Andrew Wiles has been awarded the Abel Prize for his demonstration of Fermat’s Last Theorem
Solving Fermat’s Last Theorem is one of the most exciting episodes in the history of mathematics. Now the Norwegian Academy of Science and Letters has awarded the Abel Prize to the mathematician who put an end to the puzzle: Andrew Wiles.
A clue in the margins of a book
Once upon a time there was a French notary who was an amateur mathematician and loved to write in the margins of the pages of his books. In one of them, Diophantus’s Arithmetica, he left a note that intrigued successive generations of mathematicians for three and a half centuries. He scribbled a simple observation about integers: a power, other than a square, cannot be broken down as the sum of the powers of the same order; or, in other words, that the equation xn + yn = zn does not support integer solutions for n>2 (for n=2, it is possible to find solutions, these are the so-called Pythagorean triples). He added: “I have discovered a truly marvelous demonstration of this proposition that this margin is too narrow to contain.” Unfortunately, the notary, Pierre de Fermat, did not leave any clues to this demonstration in any other document, and for three centuries, the most brilliant mathematicians tried to find it.
Algebraic geometry and elliptic curves
It took a radically different approach that was provided by two Japanese mathematicians, Yutaka Taniyama and Goro Shimura. They formulated a conjecture on a seemingly unrelated branch, number theory where the problem is included: algebraic geometry, and more specifically the so-called elliptic curves (which, incidentally, are already beginning to be used in modern cryptography).
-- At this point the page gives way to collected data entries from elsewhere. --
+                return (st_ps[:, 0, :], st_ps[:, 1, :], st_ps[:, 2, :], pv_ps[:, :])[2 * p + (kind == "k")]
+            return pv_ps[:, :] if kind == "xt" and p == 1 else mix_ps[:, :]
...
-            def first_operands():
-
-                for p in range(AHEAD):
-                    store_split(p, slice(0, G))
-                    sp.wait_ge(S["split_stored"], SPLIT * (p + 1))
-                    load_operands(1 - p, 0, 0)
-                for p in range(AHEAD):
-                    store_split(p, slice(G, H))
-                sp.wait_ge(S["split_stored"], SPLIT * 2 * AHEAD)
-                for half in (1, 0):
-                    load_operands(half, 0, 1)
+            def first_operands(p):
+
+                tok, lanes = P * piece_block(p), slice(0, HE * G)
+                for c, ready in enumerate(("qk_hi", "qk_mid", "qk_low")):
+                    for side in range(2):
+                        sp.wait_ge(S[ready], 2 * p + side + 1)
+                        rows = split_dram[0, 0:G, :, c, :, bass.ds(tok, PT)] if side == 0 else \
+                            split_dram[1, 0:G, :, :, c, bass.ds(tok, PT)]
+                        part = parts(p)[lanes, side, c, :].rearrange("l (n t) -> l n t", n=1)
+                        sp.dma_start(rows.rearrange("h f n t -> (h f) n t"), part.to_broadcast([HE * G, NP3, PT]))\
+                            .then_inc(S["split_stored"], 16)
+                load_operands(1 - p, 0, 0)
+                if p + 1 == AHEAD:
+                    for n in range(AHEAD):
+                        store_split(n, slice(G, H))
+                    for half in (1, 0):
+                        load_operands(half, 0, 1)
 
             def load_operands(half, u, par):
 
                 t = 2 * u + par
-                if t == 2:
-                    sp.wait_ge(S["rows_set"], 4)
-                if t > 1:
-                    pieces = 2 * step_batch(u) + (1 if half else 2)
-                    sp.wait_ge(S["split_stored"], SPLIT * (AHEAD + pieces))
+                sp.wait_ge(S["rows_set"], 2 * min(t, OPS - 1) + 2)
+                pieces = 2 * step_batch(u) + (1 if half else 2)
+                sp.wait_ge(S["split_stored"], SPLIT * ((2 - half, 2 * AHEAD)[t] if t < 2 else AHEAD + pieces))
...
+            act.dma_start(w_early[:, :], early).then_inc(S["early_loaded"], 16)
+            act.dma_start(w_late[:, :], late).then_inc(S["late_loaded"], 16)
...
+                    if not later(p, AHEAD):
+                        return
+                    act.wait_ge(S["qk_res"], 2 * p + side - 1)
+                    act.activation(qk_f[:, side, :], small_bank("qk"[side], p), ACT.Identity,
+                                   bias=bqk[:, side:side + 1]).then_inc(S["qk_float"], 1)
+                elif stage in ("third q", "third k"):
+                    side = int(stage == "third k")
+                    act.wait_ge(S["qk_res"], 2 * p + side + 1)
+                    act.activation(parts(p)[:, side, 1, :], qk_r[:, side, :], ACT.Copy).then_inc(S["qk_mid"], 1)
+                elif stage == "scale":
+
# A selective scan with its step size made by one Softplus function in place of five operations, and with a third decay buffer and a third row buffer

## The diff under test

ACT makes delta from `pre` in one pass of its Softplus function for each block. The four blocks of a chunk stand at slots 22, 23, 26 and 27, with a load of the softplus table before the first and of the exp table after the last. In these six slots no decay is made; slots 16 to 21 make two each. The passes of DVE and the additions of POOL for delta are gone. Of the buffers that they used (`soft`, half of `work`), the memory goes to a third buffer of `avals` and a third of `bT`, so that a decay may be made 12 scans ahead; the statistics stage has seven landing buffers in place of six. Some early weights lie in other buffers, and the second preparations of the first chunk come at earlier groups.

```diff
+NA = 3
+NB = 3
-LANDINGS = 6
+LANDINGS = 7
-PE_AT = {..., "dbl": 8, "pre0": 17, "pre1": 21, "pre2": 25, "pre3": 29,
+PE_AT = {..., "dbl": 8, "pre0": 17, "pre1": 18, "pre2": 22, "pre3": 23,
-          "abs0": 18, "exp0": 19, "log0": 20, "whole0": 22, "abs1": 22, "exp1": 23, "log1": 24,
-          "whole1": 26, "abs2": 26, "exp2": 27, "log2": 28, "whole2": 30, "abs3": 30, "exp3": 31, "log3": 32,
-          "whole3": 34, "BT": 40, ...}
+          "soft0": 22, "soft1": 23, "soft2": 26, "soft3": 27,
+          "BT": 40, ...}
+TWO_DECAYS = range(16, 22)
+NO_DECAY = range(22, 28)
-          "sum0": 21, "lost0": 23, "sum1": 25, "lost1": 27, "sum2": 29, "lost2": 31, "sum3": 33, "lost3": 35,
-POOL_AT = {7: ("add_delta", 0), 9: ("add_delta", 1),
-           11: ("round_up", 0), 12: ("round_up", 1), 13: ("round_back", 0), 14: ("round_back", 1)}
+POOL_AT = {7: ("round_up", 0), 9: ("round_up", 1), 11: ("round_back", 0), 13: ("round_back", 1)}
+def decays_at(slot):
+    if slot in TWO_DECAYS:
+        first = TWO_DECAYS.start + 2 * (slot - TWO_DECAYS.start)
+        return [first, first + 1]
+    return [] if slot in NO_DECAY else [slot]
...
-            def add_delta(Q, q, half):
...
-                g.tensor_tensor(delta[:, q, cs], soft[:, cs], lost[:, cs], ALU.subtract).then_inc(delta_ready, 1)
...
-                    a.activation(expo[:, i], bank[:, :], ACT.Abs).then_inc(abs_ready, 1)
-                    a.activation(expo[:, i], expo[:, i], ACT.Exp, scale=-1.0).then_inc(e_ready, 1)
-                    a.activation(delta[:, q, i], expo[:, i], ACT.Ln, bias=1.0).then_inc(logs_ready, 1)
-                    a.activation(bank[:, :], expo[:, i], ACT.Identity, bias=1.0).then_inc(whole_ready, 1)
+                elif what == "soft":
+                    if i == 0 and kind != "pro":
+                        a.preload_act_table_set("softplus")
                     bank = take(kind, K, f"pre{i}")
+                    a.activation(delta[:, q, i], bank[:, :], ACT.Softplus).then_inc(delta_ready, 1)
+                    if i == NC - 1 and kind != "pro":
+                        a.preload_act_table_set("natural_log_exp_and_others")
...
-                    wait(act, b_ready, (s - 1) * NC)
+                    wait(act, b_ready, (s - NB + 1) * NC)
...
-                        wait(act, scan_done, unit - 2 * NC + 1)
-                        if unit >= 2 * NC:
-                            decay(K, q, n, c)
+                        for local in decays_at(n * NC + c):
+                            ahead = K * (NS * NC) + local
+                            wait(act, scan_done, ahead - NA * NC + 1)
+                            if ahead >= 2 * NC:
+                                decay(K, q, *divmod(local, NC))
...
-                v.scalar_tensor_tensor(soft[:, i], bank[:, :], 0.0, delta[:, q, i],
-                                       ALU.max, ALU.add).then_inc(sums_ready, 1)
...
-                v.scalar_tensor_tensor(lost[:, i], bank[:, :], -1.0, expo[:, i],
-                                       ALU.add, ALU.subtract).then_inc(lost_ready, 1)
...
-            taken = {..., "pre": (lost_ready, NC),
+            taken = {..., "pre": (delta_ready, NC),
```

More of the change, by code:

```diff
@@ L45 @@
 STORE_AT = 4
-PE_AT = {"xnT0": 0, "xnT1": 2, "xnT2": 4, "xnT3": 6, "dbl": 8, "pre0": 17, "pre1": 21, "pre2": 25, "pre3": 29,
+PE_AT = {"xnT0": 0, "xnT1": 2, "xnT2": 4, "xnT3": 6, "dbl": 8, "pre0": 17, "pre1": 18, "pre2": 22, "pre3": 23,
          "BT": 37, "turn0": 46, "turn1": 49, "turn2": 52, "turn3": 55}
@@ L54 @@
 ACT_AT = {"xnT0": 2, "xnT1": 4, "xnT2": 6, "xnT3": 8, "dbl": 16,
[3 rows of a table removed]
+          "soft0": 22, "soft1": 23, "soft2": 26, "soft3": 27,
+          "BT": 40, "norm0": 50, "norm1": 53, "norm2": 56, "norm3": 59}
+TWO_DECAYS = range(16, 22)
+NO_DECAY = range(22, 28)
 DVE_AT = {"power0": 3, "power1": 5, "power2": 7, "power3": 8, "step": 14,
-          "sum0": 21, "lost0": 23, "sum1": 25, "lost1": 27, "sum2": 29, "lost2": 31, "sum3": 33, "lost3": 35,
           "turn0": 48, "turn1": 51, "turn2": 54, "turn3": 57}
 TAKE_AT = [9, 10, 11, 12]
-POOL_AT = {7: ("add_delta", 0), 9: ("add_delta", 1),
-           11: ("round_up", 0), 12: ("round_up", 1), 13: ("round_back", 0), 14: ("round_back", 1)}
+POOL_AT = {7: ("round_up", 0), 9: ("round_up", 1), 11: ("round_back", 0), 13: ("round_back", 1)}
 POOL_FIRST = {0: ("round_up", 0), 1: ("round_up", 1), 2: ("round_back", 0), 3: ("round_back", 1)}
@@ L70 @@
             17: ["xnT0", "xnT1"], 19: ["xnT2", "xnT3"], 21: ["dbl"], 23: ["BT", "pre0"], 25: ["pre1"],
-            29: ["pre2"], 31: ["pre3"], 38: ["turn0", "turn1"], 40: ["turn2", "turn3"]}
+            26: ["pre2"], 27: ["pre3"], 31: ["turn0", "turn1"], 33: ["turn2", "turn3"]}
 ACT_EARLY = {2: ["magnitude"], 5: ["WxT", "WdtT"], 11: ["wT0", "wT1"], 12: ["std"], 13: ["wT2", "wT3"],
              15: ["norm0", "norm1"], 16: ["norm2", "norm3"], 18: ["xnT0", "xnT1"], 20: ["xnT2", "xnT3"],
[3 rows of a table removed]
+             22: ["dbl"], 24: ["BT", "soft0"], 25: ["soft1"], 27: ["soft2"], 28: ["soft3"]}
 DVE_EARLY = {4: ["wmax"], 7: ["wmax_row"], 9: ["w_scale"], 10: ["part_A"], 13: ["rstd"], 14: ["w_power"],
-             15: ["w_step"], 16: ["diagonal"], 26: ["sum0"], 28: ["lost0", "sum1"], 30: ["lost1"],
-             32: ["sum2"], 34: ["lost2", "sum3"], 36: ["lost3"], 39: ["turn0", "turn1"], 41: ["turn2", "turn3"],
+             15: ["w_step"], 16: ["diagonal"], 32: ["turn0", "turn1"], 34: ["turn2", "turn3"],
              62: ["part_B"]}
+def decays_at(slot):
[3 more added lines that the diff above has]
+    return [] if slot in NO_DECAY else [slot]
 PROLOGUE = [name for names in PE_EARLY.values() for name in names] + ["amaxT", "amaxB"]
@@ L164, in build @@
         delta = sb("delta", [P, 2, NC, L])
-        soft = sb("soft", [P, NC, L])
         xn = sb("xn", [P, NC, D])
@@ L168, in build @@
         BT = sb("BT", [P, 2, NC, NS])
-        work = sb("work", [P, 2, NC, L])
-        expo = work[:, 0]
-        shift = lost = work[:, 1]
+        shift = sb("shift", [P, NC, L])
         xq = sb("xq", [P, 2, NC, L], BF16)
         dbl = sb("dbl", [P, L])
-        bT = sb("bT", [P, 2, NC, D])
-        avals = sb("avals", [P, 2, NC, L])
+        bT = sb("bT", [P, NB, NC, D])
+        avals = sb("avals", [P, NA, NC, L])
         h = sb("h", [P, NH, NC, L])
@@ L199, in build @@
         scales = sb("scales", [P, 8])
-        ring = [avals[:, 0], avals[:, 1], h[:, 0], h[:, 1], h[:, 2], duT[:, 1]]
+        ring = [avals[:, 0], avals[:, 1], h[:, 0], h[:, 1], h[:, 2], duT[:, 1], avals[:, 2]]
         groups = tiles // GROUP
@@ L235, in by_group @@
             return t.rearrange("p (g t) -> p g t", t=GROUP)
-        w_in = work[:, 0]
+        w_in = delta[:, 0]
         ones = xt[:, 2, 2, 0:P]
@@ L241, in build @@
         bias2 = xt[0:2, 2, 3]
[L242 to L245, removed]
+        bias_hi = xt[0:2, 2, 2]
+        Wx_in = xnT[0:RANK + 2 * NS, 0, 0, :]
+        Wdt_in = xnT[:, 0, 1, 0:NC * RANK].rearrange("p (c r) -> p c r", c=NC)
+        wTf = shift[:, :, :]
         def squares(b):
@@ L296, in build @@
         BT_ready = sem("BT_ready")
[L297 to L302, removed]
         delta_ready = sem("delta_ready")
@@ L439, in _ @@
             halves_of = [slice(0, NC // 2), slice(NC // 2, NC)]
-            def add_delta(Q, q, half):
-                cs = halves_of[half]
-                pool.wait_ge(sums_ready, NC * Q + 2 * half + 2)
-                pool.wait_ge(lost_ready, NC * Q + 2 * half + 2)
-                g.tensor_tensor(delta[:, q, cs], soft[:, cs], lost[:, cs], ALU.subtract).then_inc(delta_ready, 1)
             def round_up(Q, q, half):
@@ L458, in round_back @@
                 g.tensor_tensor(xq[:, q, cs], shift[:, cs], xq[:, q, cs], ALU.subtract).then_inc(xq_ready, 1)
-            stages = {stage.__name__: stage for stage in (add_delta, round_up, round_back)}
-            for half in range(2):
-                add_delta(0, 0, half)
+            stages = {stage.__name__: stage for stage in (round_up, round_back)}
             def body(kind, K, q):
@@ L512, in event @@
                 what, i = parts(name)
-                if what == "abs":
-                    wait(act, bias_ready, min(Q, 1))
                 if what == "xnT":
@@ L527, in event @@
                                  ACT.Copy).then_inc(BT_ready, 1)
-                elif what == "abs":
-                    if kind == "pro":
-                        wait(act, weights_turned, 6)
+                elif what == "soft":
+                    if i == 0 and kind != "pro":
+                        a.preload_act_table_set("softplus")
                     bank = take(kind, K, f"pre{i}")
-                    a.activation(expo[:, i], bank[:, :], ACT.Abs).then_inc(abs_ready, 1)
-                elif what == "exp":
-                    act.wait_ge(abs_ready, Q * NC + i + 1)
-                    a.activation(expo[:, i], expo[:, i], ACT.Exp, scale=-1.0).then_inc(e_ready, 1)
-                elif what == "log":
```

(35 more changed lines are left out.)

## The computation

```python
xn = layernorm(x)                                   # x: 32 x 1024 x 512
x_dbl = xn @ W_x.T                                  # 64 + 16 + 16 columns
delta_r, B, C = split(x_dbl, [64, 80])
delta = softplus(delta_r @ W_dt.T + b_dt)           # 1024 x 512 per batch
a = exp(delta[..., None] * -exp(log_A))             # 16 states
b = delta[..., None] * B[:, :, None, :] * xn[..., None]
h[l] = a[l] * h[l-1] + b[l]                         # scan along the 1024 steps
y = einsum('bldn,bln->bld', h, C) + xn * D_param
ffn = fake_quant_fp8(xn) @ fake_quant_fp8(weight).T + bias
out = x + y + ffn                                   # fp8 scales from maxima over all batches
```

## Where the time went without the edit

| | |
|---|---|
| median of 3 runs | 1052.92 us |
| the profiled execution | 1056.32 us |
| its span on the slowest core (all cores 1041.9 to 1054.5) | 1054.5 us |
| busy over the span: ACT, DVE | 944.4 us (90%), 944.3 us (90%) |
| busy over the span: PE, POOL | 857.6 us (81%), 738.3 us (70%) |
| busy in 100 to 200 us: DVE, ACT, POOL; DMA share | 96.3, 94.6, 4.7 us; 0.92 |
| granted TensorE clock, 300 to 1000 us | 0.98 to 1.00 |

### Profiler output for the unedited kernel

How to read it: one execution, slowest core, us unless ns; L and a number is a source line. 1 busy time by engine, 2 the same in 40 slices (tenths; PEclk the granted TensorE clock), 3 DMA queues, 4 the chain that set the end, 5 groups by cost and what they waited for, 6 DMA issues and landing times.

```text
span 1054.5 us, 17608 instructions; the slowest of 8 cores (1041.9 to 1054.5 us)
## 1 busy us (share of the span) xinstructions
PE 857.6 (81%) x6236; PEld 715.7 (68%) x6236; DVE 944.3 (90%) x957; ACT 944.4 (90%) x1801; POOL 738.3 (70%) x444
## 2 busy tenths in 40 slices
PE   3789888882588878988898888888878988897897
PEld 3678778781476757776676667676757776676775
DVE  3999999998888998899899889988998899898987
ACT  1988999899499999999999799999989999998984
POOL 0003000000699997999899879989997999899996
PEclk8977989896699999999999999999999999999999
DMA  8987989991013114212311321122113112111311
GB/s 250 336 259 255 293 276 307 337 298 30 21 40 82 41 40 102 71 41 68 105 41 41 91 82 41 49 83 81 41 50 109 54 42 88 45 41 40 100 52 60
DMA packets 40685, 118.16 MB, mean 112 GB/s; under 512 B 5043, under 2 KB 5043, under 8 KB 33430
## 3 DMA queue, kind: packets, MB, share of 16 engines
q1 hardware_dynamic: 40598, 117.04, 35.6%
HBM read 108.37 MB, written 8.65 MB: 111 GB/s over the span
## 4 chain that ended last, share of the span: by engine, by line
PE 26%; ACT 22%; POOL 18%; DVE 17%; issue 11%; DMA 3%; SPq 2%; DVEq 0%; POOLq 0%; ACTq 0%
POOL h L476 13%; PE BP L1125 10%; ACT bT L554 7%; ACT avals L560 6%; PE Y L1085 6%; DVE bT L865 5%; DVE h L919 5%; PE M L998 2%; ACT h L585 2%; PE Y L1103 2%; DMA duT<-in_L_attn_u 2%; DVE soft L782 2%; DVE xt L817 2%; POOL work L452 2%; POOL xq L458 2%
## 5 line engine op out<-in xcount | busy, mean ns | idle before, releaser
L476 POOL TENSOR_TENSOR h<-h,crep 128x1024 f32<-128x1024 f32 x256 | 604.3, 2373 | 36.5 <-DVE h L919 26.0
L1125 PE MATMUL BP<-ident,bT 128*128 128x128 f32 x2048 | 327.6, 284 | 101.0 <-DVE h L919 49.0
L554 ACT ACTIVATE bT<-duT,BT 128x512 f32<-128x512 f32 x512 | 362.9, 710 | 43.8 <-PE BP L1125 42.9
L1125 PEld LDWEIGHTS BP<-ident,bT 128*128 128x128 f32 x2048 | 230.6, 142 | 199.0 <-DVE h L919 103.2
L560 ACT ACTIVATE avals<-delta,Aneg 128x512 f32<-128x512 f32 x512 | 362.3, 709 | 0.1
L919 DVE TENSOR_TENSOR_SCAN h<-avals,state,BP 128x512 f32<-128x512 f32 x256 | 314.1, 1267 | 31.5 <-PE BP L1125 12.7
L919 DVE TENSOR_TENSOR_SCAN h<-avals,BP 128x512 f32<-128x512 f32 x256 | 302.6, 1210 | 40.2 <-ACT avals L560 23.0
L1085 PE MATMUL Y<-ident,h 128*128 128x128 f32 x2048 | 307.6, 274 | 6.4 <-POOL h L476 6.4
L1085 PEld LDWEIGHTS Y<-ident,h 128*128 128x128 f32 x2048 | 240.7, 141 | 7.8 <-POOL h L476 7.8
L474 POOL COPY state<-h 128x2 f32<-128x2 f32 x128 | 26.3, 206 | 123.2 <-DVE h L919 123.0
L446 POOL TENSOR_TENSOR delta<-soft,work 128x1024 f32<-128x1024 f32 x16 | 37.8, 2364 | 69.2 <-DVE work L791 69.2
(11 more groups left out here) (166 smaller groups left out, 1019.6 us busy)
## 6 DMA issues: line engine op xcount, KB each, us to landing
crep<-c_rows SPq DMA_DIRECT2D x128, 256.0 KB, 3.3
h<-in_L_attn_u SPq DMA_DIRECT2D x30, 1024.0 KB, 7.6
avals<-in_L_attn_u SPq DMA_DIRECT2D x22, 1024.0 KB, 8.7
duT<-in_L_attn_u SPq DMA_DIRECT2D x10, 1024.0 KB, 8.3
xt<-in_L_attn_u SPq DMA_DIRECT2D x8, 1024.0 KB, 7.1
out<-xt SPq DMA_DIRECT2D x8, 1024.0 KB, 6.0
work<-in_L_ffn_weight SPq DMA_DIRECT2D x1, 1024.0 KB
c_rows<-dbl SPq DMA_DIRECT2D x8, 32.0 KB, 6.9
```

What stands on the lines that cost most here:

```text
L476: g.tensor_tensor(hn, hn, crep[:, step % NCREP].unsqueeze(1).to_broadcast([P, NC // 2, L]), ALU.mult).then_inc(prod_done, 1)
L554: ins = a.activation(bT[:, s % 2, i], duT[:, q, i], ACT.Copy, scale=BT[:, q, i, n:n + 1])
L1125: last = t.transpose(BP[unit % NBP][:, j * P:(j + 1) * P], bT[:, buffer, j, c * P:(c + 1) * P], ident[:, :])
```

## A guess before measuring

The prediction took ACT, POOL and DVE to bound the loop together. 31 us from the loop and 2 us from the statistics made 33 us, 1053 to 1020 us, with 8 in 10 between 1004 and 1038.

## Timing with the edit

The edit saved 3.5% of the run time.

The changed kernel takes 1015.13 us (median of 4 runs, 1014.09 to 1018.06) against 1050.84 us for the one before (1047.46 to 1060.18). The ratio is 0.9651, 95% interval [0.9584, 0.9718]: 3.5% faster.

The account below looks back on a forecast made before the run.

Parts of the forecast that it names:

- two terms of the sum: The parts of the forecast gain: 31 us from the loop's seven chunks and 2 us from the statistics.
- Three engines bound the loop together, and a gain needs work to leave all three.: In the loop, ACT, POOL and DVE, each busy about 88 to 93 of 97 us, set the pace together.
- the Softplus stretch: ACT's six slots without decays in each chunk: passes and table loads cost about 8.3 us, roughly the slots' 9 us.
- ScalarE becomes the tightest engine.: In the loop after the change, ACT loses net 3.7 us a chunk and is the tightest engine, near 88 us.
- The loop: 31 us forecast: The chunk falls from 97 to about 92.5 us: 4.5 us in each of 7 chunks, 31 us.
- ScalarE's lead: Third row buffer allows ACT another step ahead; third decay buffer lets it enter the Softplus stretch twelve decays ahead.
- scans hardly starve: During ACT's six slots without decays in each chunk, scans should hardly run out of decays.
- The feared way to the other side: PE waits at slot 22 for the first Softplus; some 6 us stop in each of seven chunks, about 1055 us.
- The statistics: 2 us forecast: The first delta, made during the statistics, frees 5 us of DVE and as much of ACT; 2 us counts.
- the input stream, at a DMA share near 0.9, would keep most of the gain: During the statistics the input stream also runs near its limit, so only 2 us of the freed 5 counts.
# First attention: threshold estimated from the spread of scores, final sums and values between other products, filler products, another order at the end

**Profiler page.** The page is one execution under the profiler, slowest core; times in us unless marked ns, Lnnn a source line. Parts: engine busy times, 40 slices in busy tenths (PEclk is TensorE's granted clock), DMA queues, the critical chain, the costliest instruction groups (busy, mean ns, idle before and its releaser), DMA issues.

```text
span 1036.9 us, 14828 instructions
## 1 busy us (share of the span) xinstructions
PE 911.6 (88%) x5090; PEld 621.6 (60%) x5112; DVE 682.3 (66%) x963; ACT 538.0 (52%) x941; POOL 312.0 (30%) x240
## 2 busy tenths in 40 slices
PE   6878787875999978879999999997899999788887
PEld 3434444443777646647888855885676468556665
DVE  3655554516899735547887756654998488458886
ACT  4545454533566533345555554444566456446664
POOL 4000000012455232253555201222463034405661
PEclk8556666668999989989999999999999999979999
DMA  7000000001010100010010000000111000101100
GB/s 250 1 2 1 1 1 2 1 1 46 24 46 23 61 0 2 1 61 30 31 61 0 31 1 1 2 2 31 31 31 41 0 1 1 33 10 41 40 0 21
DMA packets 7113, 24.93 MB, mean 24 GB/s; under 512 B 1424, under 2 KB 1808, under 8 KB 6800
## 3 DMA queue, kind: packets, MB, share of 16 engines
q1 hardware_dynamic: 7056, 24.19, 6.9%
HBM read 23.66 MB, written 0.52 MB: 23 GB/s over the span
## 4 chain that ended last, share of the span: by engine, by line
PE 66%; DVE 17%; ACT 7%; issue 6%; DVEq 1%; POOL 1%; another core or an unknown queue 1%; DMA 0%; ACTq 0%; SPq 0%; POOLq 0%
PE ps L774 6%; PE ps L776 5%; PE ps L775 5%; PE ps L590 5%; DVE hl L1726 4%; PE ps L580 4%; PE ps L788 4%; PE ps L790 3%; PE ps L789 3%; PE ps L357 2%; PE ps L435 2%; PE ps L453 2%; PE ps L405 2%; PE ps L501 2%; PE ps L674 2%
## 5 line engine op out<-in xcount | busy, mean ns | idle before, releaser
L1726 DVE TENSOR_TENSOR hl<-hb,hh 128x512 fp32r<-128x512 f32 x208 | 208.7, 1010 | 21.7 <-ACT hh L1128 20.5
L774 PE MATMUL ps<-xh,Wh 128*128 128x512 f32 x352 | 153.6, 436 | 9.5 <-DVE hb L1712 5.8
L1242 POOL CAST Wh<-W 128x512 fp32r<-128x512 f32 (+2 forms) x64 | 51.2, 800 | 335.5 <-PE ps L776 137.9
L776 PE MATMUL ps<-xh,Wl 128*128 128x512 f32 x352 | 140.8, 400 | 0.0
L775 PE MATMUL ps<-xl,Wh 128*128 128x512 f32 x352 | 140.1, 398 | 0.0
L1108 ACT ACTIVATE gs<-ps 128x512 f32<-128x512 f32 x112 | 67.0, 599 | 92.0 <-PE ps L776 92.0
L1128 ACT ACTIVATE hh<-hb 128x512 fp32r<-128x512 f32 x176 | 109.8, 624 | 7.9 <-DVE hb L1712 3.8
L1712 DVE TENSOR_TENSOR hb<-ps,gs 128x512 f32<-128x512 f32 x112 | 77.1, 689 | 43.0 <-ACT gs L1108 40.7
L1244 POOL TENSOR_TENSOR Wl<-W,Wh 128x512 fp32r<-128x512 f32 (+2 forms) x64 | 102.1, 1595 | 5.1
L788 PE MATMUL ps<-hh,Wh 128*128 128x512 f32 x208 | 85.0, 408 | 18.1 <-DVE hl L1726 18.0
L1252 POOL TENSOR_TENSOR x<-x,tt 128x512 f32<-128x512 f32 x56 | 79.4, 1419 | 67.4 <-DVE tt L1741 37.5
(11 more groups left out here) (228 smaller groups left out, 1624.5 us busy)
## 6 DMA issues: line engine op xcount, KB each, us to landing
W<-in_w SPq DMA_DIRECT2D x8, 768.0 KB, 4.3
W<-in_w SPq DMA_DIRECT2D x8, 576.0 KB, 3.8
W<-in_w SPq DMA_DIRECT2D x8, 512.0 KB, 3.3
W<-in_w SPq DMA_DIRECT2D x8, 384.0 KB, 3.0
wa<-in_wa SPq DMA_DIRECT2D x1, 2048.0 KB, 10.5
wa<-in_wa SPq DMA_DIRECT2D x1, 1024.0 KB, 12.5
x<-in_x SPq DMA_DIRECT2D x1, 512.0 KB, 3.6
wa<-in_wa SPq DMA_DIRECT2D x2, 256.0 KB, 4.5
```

Proof of Taniyama and Shimura’s conjecture implied Fermat’s conjecture was true. The relationship between these two very distant ideas resulted from the work of another mathematician, Ken Ribet, in 1985. And precisely this clue was what the hero of our story, British mathematician Andrew Wiles, achieved. Wiles spent eight years completely isolated, trying to avoid anyone finding out what he was up to, until he found the result. In 1993, he shared his work in a series of carefully-prepared lectures at the Isaac Newton Institute of the University of Cambridge. Nobody knew what he was going to say but the expectation increased day by day. He finished the last day with the phrase: “and this proves Fermat’s Last Theorem. I think I’ll leave it here”. Ovation and lap of honor; Wiles had fulfilled his childhood dream on Fermat.
Wiles said this of his work: “You enter the first room of the mansion and it’s completely dark. In complete blackness. You stumble around bumping into the furniture, but you gradually learn where each piece of furniture is. Finally, after six months or so, you find the light switch, you turn it on, and suddenly it’s all illuminated. You can see exactly where you were. Then you move into the next room and spend another six months in the dark. So each of these breakthroughs, while sometimes they’re momentary, sometimes over a period of a day or two, they are the culmination of—and couldn’t exist without—the many months of stumbling around in the dark that preceded them.”
However, when Wiles was familiar with the whole mansion, a major setback still awaited him. There was a small but very complex error in the demonstration he presented. His solution required another year working with his student Richard Taylor, but for his peace of mind and that of the whole mathematical community, the proof was finally complete. Therefore, Wiles received a special tribute from the International Mathematical Union (IMU) at the International Congress of Mathematicians in Berlin in 1998, in the form of a silver plaque. It was the first and only plaque granted by the IMU and its award was a kind of compensation for the Fields Medal that he couldn’t win. He almost didn’t meet the requirements for this award, which require the candidate to be under 40 on the first of January of the year of the Congress. Now the Norwegian Academy of Science and Letters and IMU once again recognize Andrew Wiles’s major achievement with the prestigious Abel Prize.
Those fallen by the wayside
I would point out how this finding, which is without a doubt the result of Wiles’s genius, has required the help of many mathematicians, each with their decisive contribution. And remember those fallen by the wayside: the Japanese mathematician Taniyama, who committed suicide aged 31 as a result of depression (in his suicide note he mentioned how far he had come with the students in his classes to prevent discomfort to his potential replacement); Taniyama’s own girlfriend, who committed suicide one month later to be reunited with her beloved; and Shimura, Taniyama’s great friend, who has felt guilty ever since for not having paid enough attention that might have prevented his suicide
This is the reality of mathematics, a science made by human beings, and therefore subject to all their vicissitudes. On May 24 Andrew Wiles will receive his award from Prince Haakon of Norway, but all those who marked his path to glory will be present in the memory.